* [DATA EXCERPTS]
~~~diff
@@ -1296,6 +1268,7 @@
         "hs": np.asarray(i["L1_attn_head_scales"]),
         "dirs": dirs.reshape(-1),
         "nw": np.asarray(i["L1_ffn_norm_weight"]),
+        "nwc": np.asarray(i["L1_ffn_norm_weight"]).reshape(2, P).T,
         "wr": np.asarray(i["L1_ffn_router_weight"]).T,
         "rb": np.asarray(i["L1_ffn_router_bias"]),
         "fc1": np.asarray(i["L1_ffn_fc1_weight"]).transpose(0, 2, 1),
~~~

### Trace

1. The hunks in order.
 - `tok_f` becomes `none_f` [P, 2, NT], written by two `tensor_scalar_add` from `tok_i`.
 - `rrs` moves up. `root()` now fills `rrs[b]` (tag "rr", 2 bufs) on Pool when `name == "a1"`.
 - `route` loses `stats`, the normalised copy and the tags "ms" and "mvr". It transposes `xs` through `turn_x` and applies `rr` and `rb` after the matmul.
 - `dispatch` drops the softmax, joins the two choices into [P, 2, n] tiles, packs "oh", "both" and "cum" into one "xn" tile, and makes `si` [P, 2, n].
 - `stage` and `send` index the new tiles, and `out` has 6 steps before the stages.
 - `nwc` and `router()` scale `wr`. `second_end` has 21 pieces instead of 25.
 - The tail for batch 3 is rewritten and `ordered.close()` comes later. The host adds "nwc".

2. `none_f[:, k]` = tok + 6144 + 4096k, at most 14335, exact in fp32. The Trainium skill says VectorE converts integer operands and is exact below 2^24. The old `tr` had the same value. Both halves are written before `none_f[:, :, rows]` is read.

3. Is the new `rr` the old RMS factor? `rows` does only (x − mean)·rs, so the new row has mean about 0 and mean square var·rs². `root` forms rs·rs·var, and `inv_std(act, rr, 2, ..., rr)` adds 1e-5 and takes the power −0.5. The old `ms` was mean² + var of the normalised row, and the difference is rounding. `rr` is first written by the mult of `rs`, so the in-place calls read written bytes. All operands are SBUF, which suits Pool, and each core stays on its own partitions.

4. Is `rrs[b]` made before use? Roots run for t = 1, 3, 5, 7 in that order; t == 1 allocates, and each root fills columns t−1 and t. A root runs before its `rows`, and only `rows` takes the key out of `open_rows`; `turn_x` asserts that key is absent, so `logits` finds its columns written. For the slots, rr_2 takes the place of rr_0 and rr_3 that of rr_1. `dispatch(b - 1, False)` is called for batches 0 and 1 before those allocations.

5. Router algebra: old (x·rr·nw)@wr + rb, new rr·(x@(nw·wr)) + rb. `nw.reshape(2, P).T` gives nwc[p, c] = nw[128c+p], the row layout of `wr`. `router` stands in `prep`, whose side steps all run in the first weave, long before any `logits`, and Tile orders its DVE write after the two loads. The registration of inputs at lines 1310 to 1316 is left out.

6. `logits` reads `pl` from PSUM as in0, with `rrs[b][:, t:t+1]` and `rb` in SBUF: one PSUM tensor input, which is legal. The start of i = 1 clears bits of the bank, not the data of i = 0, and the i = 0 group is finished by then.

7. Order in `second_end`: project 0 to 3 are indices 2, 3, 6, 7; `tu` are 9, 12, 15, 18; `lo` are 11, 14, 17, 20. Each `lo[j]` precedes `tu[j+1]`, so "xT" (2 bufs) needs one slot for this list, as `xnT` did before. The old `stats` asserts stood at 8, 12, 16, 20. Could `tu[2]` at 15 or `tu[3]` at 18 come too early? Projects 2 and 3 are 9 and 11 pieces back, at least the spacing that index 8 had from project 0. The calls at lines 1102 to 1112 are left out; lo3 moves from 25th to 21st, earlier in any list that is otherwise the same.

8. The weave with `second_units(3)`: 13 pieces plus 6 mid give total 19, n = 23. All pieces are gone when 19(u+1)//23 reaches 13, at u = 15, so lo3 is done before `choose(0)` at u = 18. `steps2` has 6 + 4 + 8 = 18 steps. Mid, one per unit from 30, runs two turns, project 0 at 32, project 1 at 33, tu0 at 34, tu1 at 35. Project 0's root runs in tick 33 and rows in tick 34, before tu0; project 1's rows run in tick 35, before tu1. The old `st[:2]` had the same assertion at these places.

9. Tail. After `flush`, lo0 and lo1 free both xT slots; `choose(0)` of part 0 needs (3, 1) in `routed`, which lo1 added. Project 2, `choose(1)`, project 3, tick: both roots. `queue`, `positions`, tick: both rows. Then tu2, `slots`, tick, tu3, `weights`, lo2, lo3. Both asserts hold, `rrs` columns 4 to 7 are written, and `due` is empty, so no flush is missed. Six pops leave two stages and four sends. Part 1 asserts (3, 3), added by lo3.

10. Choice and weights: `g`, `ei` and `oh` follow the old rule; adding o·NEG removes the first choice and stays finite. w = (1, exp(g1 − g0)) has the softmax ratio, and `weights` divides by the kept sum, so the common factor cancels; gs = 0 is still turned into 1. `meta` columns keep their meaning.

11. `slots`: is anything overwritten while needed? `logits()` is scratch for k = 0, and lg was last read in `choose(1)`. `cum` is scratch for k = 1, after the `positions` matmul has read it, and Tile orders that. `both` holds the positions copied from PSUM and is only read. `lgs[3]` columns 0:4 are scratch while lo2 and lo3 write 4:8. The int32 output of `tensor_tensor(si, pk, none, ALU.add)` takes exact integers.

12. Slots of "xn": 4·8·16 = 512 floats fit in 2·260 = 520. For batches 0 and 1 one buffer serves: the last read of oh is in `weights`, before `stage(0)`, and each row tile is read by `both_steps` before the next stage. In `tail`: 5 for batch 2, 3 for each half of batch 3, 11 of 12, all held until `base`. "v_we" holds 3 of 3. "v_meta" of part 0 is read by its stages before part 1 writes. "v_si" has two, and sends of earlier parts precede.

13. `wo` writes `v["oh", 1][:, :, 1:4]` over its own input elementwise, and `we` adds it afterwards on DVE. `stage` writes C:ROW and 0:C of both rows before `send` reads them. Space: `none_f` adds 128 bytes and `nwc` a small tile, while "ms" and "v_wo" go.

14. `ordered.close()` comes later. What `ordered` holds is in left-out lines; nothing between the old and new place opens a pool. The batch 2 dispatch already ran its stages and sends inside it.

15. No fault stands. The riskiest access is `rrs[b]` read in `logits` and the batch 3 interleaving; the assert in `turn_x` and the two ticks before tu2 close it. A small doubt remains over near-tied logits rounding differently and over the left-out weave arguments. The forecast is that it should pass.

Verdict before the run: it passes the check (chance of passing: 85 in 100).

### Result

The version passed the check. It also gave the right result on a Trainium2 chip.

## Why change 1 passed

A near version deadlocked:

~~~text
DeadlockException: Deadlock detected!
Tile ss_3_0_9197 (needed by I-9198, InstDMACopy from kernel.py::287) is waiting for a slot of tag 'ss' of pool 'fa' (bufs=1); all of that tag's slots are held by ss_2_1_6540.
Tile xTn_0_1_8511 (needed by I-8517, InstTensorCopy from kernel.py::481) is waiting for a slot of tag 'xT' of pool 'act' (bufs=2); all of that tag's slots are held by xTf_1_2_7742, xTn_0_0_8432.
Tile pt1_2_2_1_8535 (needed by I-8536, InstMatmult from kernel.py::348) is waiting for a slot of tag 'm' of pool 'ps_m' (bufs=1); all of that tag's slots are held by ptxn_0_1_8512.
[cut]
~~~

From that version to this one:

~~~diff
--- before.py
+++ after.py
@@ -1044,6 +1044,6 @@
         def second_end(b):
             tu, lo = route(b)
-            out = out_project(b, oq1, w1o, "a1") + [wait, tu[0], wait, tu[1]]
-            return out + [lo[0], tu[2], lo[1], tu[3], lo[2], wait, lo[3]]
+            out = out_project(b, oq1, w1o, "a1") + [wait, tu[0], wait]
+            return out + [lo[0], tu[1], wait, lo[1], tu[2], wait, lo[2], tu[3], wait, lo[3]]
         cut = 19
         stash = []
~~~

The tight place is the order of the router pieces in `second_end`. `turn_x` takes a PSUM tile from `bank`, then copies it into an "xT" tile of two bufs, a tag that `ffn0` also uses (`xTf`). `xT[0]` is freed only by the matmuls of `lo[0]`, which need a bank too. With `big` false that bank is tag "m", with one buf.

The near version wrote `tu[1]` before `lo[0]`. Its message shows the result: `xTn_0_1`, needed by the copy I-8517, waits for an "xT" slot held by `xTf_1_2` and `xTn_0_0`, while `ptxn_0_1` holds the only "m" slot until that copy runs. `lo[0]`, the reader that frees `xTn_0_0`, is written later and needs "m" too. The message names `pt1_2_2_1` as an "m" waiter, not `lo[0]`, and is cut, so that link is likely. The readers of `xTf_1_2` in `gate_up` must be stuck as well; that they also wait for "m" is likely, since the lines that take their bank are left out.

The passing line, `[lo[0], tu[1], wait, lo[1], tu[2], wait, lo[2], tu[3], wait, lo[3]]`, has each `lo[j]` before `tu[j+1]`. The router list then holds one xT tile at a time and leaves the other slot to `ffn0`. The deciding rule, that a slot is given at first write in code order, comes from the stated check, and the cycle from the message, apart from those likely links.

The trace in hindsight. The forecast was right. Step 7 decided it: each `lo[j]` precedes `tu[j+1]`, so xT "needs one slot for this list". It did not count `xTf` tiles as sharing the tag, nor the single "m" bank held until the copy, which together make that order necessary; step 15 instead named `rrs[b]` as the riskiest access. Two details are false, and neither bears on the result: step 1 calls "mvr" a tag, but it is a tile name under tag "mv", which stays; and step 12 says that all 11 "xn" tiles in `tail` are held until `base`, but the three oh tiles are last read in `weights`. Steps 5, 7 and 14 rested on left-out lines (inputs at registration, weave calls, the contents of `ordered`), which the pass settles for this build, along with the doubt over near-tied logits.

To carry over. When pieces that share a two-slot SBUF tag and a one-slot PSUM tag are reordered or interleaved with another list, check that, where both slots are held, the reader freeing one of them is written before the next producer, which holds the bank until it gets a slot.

* [PROBLEM DESCRIPTION] Precisely reproduce the lines of the entries, beginning at the first and ending at the one containing "- The tail for". Add nothing.

* [OUTPUT FOR THIS TASK]
~~~diff
@@ -1296,6 +1268,7 @@
         "hs": np.asarray(i["L1_attn_head_scales"]),
         "dirs": dirs.reshape(-1),
         "nw": np.asarray(i["L1_ffn_norm_weight"]),
+        "nwc": np.asarray(i["L1_ffn_norm_weight"]).reshape(2, P).T,
         "wr": np.asarray(i["L1_ffn_router_weight"]).T,
         "rb": np.asarray(i["L1_ffn_router_bias"]),
         "fc1": np.asarray(i["L1_ffn_fc1_weight"]).transpose(0, 2, 1),
~~~

### Trace

1. The hunks in order.
 - `tok_f` becomes `none_f` [P, 2, NT], written by two `tensor_scalar_add` from `tok_i`.
 - `rrs` moves up. `root()` now fills `rrs[b]` (tag "rr", 2 bufs) on Pool when `name == "a1"`.
 - `route` loses `stats`, the normalised copy and the tags "ms" and "mvr". It transposes `xs` through `turn_x` and applies `rr` and `rb` after the matmul.
 - `dispatch` drops the softmax, joins the two choices into [P, 2, n] tiles, packs "oh", "both" and "cum" into one "xn" tile, and makes `si` [P, 2, n].
 - `stage` and `send` index the new tiles, and `out` has 6 steps before the stages.
 - `nwc` and `router()` scale `wr`. `second_end` has 21 pieces instead of 25.
 - The tail for batch 3 is rewritten and `ordered.close()` comes later. The host adds "nwc".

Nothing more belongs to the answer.